LG has tried something a little bit different with the G5. While its predecessor was a decent handset with a solid collection of features, it didn’t sell as well as LG was hoping due to strong competition from Samsung and Apple. So instead of just iterating, LG has completely redesigned their flagship smartphone to include revolutionary new ideas in an attempt to capture the eyes of buyers. It’s a bold move by LG, and in this case I’m not sure it was the right one.
So what are these new ideas LG has brought to the G5? The biggest and most obvious one is the modular design, which sees the battery slide out the bottom of the handset attached to a swappable module. This gives LG the ability to sell additional modules that pack in other features, and it makes the G5 the most flexible handset on sale today.
LG has also given the G5 an all new design that finally includes actual metal. The camera system has seen an upgrade as well, with the rear module now packing two cameras, one for normal shots, and one with a wide angle lens. And of course internally LG has used Qualcomm’s new and extremely powerful Snapdragon 820 SoC.

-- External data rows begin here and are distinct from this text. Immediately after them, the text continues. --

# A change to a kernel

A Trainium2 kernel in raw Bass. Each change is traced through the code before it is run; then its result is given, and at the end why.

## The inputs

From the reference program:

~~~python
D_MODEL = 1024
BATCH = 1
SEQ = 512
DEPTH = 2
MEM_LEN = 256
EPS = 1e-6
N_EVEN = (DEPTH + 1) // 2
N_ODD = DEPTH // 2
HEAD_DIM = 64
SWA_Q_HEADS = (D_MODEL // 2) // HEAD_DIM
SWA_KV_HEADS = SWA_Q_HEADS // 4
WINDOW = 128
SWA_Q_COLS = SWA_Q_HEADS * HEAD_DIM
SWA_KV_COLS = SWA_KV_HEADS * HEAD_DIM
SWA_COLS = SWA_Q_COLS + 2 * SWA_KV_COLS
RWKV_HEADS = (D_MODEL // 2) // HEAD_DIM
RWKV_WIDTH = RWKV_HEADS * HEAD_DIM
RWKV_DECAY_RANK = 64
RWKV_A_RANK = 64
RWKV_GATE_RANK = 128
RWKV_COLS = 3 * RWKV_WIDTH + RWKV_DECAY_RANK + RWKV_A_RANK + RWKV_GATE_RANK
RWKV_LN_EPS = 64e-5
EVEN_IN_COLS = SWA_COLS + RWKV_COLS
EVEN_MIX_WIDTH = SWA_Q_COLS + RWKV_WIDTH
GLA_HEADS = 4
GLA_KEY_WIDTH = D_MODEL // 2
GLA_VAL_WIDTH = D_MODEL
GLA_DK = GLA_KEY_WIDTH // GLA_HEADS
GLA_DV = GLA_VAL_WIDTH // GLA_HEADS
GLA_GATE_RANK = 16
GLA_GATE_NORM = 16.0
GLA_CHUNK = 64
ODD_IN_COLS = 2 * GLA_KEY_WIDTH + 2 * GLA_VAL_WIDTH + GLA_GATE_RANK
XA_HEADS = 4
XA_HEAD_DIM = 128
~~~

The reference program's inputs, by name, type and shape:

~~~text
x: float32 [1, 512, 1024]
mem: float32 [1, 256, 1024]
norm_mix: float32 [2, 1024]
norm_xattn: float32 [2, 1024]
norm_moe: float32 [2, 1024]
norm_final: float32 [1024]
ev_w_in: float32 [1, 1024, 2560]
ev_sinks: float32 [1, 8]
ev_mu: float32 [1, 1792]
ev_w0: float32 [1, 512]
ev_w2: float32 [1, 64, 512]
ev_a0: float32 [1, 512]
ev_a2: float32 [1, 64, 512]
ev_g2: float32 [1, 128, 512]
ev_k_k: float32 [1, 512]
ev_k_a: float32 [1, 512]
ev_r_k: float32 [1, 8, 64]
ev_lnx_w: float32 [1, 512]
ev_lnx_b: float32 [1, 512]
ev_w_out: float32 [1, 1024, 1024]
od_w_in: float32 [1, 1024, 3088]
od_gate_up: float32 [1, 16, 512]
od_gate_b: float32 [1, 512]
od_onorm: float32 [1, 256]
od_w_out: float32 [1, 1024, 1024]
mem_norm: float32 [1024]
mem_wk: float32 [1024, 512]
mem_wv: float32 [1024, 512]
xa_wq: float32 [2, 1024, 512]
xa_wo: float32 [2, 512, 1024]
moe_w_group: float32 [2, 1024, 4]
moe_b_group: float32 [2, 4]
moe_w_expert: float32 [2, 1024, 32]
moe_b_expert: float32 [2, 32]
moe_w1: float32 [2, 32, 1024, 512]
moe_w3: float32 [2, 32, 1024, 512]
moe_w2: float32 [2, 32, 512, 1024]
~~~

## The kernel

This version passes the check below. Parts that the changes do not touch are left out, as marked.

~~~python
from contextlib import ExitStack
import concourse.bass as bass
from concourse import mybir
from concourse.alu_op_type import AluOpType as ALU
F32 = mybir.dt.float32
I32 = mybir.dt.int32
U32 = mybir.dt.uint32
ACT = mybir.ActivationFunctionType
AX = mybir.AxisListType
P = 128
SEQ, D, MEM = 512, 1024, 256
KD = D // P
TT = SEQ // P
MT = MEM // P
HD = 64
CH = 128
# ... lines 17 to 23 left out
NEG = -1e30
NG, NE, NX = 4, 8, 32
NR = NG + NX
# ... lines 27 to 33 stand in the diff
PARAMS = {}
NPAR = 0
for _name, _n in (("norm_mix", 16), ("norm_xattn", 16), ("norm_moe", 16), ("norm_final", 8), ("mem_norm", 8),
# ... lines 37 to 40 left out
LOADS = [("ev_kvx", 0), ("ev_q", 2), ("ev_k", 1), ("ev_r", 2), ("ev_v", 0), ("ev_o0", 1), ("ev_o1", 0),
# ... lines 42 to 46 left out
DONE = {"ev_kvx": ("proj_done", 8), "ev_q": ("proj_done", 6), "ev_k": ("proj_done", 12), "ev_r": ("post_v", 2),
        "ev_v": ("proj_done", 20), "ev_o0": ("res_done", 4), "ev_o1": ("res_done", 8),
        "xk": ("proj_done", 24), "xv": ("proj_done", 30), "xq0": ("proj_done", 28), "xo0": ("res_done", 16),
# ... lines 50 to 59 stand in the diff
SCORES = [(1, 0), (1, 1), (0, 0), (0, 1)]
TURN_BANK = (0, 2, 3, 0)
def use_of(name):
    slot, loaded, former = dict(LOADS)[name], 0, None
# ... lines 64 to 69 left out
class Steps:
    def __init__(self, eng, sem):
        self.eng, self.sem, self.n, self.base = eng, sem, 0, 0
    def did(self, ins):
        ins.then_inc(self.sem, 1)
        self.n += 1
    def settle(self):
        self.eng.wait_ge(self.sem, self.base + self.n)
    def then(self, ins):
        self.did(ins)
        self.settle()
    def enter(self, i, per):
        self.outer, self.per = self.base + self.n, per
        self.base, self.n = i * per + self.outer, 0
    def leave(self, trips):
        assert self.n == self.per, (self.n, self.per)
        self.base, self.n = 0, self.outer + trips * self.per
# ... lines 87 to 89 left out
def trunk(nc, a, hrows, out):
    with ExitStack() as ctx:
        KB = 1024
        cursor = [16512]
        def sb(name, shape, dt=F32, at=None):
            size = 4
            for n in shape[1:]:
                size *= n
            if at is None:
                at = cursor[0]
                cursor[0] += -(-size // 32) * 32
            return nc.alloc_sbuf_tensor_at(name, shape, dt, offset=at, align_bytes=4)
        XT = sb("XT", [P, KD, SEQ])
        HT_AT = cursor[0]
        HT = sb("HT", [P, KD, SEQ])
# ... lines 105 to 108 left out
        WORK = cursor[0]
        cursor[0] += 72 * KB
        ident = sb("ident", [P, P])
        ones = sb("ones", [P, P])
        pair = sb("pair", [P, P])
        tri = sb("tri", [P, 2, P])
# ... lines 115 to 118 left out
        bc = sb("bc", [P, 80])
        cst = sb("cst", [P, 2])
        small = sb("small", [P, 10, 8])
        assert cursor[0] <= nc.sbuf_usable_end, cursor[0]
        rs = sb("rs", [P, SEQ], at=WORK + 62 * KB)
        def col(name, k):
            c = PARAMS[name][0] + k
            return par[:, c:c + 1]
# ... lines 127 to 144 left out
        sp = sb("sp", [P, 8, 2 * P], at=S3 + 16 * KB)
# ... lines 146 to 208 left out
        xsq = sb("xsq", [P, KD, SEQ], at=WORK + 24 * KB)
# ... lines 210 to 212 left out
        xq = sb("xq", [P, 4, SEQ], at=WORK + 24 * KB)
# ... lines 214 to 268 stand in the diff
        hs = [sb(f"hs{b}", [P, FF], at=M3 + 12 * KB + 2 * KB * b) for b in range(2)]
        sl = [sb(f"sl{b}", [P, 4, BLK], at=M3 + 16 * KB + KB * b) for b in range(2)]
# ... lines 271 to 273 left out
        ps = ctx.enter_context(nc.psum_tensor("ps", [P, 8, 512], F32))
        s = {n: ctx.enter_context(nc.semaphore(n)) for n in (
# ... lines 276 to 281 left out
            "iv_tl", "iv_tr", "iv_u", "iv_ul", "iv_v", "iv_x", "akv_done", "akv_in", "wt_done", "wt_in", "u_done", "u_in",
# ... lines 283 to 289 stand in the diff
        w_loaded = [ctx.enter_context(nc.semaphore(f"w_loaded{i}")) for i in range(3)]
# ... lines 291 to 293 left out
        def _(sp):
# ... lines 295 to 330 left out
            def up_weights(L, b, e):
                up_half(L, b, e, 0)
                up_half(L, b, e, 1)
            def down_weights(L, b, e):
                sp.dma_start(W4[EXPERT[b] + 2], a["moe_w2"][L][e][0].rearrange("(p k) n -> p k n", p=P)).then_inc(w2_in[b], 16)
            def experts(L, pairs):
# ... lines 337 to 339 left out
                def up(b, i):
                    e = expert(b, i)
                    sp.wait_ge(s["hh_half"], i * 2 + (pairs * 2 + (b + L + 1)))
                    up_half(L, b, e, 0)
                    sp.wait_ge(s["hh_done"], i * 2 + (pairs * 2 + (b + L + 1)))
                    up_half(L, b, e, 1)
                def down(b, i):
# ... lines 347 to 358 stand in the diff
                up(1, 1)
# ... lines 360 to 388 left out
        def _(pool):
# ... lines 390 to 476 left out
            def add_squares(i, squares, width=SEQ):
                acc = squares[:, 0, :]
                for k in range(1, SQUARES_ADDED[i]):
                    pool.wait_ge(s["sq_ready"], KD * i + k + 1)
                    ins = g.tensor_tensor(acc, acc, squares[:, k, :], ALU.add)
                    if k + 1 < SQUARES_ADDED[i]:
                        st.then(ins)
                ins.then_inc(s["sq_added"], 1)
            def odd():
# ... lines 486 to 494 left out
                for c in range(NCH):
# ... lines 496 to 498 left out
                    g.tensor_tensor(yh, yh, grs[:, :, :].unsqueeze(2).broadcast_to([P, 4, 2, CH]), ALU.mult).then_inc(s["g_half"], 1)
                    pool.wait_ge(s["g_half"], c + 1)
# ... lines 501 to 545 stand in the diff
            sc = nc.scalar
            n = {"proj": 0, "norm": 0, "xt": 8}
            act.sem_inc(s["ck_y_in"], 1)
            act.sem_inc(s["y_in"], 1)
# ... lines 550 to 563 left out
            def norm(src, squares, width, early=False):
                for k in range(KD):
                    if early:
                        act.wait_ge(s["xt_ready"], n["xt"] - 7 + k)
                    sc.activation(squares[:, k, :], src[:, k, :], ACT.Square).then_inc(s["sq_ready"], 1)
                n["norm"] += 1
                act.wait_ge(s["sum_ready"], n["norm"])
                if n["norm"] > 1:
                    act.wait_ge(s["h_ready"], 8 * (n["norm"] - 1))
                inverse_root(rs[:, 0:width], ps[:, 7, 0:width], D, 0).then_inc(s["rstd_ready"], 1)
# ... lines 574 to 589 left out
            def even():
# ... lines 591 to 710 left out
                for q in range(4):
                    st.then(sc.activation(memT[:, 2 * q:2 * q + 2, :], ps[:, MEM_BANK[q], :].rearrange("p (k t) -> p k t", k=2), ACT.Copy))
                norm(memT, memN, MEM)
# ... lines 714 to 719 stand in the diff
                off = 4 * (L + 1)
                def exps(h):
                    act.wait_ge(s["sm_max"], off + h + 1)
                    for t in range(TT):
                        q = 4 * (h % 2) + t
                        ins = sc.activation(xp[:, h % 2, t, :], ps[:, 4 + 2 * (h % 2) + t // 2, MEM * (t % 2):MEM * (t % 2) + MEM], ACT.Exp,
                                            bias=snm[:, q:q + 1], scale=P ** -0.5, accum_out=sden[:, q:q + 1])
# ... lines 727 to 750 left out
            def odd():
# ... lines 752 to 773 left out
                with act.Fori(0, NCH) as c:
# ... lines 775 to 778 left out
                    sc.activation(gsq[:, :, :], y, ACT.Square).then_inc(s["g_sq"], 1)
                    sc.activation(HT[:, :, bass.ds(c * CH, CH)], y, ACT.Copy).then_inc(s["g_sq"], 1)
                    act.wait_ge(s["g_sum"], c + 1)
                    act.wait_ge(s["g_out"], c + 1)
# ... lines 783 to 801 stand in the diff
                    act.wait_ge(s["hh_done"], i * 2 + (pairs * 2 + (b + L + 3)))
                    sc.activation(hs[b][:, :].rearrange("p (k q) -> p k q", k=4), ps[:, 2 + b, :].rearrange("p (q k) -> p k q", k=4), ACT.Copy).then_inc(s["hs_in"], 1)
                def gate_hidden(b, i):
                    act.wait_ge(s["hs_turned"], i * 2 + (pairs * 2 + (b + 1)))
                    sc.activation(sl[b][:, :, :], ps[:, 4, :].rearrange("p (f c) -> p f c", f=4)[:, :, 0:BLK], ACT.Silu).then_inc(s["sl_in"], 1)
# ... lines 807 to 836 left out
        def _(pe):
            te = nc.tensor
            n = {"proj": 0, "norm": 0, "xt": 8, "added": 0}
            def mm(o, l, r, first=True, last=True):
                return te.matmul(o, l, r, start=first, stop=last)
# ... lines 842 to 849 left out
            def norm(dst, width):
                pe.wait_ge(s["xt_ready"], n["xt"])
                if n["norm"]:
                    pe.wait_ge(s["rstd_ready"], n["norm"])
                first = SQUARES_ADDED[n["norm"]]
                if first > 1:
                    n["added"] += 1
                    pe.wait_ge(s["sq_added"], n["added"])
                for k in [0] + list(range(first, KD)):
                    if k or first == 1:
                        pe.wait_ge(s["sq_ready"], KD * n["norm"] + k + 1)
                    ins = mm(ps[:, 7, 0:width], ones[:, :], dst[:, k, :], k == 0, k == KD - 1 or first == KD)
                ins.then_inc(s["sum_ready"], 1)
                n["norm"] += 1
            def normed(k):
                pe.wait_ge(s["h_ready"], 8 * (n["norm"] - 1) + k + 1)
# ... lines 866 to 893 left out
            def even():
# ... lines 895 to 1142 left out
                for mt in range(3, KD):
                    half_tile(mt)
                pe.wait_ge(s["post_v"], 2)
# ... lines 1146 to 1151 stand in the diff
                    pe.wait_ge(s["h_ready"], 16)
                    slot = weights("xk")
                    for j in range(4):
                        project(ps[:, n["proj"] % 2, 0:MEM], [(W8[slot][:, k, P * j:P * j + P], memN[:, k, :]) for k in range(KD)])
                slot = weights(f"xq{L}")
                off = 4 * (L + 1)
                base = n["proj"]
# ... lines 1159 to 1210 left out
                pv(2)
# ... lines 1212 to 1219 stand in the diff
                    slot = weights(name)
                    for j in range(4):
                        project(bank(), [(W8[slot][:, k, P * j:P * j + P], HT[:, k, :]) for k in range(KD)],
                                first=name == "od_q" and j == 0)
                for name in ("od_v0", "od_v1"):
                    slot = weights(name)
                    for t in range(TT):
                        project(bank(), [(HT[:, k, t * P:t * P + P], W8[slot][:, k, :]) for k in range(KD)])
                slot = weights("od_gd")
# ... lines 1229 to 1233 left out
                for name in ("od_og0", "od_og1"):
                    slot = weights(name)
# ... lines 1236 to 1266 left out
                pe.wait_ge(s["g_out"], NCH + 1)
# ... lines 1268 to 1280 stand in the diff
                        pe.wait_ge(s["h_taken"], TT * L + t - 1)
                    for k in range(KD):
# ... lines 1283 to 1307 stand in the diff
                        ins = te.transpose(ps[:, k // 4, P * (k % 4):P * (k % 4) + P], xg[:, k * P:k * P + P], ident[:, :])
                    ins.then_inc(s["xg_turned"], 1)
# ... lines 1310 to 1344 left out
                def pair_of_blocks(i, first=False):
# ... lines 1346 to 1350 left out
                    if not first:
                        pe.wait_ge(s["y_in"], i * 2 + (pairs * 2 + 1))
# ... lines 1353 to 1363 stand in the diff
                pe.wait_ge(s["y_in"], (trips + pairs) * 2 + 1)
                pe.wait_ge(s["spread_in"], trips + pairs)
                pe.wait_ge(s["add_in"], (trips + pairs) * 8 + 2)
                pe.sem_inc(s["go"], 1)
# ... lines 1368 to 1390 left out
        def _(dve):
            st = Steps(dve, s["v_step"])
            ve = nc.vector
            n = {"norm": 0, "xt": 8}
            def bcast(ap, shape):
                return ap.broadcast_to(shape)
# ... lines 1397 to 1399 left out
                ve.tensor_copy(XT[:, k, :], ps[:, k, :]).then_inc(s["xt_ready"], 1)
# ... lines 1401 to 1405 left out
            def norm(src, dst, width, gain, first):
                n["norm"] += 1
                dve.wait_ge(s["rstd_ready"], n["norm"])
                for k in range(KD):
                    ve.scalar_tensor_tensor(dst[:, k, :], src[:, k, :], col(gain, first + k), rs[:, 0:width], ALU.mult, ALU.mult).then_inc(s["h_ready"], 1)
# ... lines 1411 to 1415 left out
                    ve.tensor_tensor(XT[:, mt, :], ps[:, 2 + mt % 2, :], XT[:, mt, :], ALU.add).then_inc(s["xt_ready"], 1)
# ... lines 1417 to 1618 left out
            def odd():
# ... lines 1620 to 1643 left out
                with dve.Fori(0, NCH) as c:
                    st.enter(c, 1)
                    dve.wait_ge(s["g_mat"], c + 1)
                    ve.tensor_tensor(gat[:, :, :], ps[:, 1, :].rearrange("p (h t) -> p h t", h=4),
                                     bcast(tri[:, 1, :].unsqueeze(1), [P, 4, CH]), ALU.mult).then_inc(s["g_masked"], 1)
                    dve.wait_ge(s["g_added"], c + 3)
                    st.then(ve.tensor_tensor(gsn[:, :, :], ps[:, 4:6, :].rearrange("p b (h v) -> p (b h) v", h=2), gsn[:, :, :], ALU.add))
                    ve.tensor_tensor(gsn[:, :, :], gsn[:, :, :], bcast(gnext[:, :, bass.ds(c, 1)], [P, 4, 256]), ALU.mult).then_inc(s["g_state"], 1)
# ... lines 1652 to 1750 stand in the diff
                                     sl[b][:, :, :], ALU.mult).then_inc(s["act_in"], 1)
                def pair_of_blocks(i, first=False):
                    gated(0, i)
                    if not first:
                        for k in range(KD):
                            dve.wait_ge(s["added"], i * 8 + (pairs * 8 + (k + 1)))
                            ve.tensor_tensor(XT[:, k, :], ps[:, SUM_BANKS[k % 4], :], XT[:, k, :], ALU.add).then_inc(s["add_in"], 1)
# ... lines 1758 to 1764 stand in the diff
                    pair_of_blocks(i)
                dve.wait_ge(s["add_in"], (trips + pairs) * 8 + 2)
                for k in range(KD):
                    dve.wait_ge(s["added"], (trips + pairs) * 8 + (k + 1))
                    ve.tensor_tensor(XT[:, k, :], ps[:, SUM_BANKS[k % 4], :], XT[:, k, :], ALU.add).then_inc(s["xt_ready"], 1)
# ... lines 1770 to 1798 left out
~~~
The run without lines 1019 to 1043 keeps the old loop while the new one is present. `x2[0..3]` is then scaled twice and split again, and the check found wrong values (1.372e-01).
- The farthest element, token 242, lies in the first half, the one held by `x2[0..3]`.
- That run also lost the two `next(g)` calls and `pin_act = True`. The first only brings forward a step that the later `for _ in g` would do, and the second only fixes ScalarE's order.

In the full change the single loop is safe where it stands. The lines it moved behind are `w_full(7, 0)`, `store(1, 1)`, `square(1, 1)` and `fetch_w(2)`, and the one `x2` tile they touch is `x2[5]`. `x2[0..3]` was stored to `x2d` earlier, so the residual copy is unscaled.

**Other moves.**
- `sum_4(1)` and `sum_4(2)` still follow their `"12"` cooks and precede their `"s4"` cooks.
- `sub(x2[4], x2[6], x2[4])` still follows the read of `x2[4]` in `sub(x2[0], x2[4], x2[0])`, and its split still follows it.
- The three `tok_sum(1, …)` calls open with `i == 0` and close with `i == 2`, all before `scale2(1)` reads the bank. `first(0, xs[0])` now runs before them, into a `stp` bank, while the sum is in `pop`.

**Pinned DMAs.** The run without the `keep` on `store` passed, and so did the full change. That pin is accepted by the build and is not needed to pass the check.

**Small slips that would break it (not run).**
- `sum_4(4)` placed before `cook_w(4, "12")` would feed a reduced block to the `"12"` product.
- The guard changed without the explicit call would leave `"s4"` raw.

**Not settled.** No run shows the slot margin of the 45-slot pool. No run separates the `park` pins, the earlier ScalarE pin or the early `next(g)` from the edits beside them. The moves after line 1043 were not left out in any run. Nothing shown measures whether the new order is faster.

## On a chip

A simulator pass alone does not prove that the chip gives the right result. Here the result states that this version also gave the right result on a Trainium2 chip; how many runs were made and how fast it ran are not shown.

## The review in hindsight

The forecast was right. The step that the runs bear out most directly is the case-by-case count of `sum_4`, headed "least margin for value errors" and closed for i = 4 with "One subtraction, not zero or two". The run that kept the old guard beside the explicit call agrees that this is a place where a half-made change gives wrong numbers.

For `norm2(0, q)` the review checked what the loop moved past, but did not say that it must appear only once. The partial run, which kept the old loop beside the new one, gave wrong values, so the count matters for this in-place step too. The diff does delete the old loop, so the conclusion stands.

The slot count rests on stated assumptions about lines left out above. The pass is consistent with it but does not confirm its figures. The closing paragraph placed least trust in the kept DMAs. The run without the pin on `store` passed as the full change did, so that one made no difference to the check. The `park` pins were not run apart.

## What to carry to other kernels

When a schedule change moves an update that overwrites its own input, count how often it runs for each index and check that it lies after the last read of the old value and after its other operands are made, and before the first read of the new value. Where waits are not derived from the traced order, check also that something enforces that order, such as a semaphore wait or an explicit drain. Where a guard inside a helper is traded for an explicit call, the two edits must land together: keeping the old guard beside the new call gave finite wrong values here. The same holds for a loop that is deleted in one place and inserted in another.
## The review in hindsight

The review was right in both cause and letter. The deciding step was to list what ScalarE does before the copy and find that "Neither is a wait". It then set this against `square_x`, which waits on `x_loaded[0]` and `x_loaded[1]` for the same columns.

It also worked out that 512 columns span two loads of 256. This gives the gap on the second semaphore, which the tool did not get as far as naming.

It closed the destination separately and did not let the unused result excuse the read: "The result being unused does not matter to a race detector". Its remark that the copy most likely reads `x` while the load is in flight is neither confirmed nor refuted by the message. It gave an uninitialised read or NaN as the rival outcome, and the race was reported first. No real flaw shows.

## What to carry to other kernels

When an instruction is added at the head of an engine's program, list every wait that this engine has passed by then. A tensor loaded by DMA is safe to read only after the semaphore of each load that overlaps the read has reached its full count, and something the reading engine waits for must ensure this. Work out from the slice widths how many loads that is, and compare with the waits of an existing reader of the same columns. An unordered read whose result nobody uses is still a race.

There’s been a lot of criticism in the media about the G5’s metal design, and some of it is definitely valid. Rather than delivering a truly metal body, LG has coated the metal frame with plastic, which is an odd and deceptive move. LG clearly advertises the G5 as a metal smartphone, and while that’s technically true, the plastic coating hides the pleasing texture and sheen of the metal frame, giving the G5 and look and feel that doesn’t match true metal handsets.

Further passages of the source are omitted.